Data for review: Begin
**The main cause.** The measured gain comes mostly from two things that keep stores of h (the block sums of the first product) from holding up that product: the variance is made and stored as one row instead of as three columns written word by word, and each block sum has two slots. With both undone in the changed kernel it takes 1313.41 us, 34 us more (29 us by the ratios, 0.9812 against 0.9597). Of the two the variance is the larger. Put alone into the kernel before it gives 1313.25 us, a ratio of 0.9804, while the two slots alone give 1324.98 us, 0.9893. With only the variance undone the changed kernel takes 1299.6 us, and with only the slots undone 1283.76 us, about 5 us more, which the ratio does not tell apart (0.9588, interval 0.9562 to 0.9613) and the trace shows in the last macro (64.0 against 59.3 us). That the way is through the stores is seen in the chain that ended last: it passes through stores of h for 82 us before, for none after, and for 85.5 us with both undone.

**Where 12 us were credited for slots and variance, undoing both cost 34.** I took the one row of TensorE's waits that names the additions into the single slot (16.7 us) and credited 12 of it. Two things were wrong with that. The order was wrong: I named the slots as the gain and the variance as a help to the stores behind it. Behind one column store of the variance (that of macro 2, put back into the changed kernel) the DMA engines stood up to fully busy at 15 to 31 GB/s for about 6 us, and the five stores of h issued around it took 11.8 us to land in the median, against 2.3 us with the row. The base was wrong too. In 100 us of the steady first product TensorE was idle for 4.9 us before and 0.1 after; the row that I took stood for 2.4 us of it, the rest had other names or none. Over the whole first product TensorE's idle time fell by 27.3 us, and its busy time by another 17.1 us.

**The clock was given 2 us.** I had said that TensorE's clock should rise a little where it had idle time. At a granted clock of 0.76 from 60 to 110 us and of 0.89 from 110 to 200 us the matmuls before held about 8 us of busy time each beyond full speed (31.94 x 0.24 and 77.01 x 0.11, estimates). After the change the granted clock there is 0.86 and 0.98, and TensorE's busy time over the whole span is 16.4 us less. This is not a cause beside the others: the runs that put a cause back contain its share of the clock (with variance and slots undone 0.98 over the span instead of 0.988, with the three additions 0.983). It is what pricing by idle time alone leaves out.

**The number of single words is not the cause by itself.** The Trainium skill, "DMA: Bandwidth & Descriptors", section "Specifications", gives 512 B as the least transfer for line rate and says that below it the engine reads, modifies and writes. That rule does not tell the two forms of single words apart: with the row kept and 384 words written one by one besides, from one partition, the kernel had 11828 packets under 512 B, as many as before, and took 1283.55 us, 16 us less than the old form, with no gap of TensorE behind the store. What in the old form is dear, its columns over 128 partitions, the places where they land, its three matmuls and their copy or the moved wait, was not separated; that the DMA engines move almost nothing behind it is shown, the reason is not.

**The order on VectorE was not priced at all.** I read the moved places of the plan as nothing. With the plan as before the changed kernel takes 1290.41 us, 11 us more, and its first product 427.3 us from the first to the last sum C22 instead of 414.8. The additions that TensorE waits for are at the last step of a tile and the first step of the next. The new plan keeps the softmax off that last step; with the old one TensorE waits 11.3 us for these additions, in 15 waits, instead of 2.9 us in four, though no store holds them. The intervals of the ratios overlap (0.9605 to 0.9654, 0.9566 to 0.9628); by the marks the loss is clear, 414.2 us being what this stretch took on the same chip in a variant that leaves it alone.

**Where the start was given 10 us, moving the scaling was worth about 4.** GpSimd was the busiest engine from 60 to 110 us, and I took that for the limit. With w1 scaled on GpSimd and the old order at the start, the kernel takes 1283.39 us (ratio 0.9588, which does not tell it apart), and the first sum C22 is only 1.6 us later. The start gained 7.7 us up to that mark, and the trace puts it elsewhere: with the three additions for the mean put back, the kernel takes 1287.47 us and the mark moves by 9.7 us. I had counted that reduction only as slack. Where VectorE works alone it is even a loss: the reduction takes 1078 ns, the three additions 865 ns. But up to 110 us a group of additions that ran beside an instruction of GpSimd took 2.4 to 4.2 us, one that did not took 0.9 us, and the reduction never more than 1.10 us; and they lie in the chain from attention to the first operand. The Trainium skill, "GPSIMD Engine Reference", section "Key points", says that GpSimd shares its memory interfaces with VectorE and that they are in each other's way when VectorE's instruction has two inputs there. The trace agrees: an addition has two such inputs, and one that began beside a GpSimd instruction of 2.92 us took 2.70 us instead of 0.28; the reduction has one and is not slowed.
Data for review: End
__What to produce__
All lines from the records above should be copied exactly.

__Output of the task__
**The main cause.** The measured gain comes mostly from two things that keep stores of h (the block sums of the first product) from holding up that product: the variance is made and stored as one row instead of as three columns written word by word, and each block sum has two slots. With both undone in the changed kernel it takes 1313.41 us, 34 us more (29 us by the ratios, 0.9812 against 0.9597). Of the two the variance is the larger. Put alone into the kernel before it gives 1313.25 us, a ratio of 0.9804, while the two slots alone give 1324.98 us, 0.9893. With only the variance undone the changed kernel takes 1299.6 us, and with only the slots undone 1283.76 us, about 5 us more, which the ratio does not tell apart (0.9588, interval 0.9562 to 0.9613) and the trace shows in the last macro (64.0 against 59.3 us). That the way is through the stores is seen in the chain that ended last: it passes through stores of h for 82 us before, for none after, and for 85.5 us with both undone.

**Where 12 us were credited for slots and variance, undoing both cost 34.** I took the one row of TensorE's waits that names the additions into the single slot (16.7 us) and credited 12 of it. Two things were wrong with that. The order was wrong: I named the slots as the gain and the variance as a help to the stores behind it. Behind one column store of the variance (that of macro 2, put back into the changed kernel) the DMA engines stood up to fully busy at 15 to 31 GB/s for about 6 us, and the five stores of h issued around it took 11.8 us to land in the median, against 2.3 us with the row. The base was wrong too. In 100 us of the steady first product TensorE was idle for 4.9 us before and 0.1 after; the row that I took stood for 2.4 us of it, the rest had other names or none. Over the whole first product TensorE's idle time fell by 27.3 us, and its busy time by another 17.1 us.

**The clock was given 2 us.** I had said that TensorE's clock should rise a little where it had idle time. At a granted clock of 0.76 from 60 to 110 us and of 0.89 from 110 to 200 us the matmuls before held about 8 us of busy time each beyond full speed (31.94 x 0.24 and 77.01 x 0.11, estimates). After the change the granted clock there is 0.86 and 0.98, and TensorE's busy time over the whole span is 16.4 us less. This is not a cause beside the others: the runs that put a cause back contain its share of the clock (with variance and slots undone 0.98 over the span instead of 0.988, with the three additions 0.983). It is what pricing by idle time alone leaves out.

**The number of single words is not the cause by itself.** The Trainium skill, "DMA: Bandwidth & Descriptors", section "Specifications", gives 512 B as the least transfer for line rate and says that below it the engine reads, modifies and writes. That rule does not tell the two forms of single words apart: with the row kept and 384 words written one by one besides, from one partition, the kernel had 11828 packets under 512 B, as many as before, and took 1283.55 us, 16 us less than the old form, with no gap of TensorE behind the store. What in the old form is dear, its columns over 128 partitions, the places where they land, its three matmuls and their copy or the moved wait, was not separated; that the DMA engines move almost nothing behind it is shown, the reason is not.

**The order on VectorE was not priced at all.** I read the moved places of the plan as nothing. With the plan as before the changed kernel takes 1290.41 us, 11 us more, and its first product 427.3 us from the first to the last sum C22 instead of 414.8. The additions that TensorE waits for are at the last step of a tile and the first step of the next. The new plan keeps the softmax off that last step; with the old one TensorE waits 11.3 us for these additions, in 15 waits, instead of 2.9 us in four, though no store holds them. The intervals of the ratios overlap (0.9605 to 0.9654, 0.9566 to 0.9628); by the marks the loss is clear, 414.2 us being what this stretch took on the same chip in a variant that leaves it alone.

**Where the start was given 10 us, moving the scaling was worth about 4.** GpSimd was the busiest engine from 60 to 110 us, and I took that for the limit. With w1 scaled on GpSimd and the old order at the start, the kernel takes 1283.39 us (ratio 0.9588, which does not tell it apart), and the first sum C22 is only 1.6 us later. The start gained 7.7 us up to that mark, and the trace puts it elsewhere: with the three additions for the mean put back, the kernel takes 1287.47 us and the mark moves by 9.7 us. I had counted that reduction only as slack. Where VectorE works alone it is even a loss: the reduction takes 1078 ns, the three additions 865 ns. But up to 110 us a group of additions that ran beside an instruction of GpSimd took 2.4 to 4.2 us, one that did not took 0.9 us, and the reduction never more than 1.10 us; and they lie in the chain from attention to the first operand. The Trainium skill, "GPSIMD Engine Reference", section "Key points", says that GpSimd shares its memory interfaces with VectorE and that they are in each other's way when VectorE's instruction has two inputs there. The trace agrees: an addition has two such inputs, and one that began beside a GpSimd instruction of 2.92 us took 2.70 us instead of 0.28; the reduction has one and is not slowed.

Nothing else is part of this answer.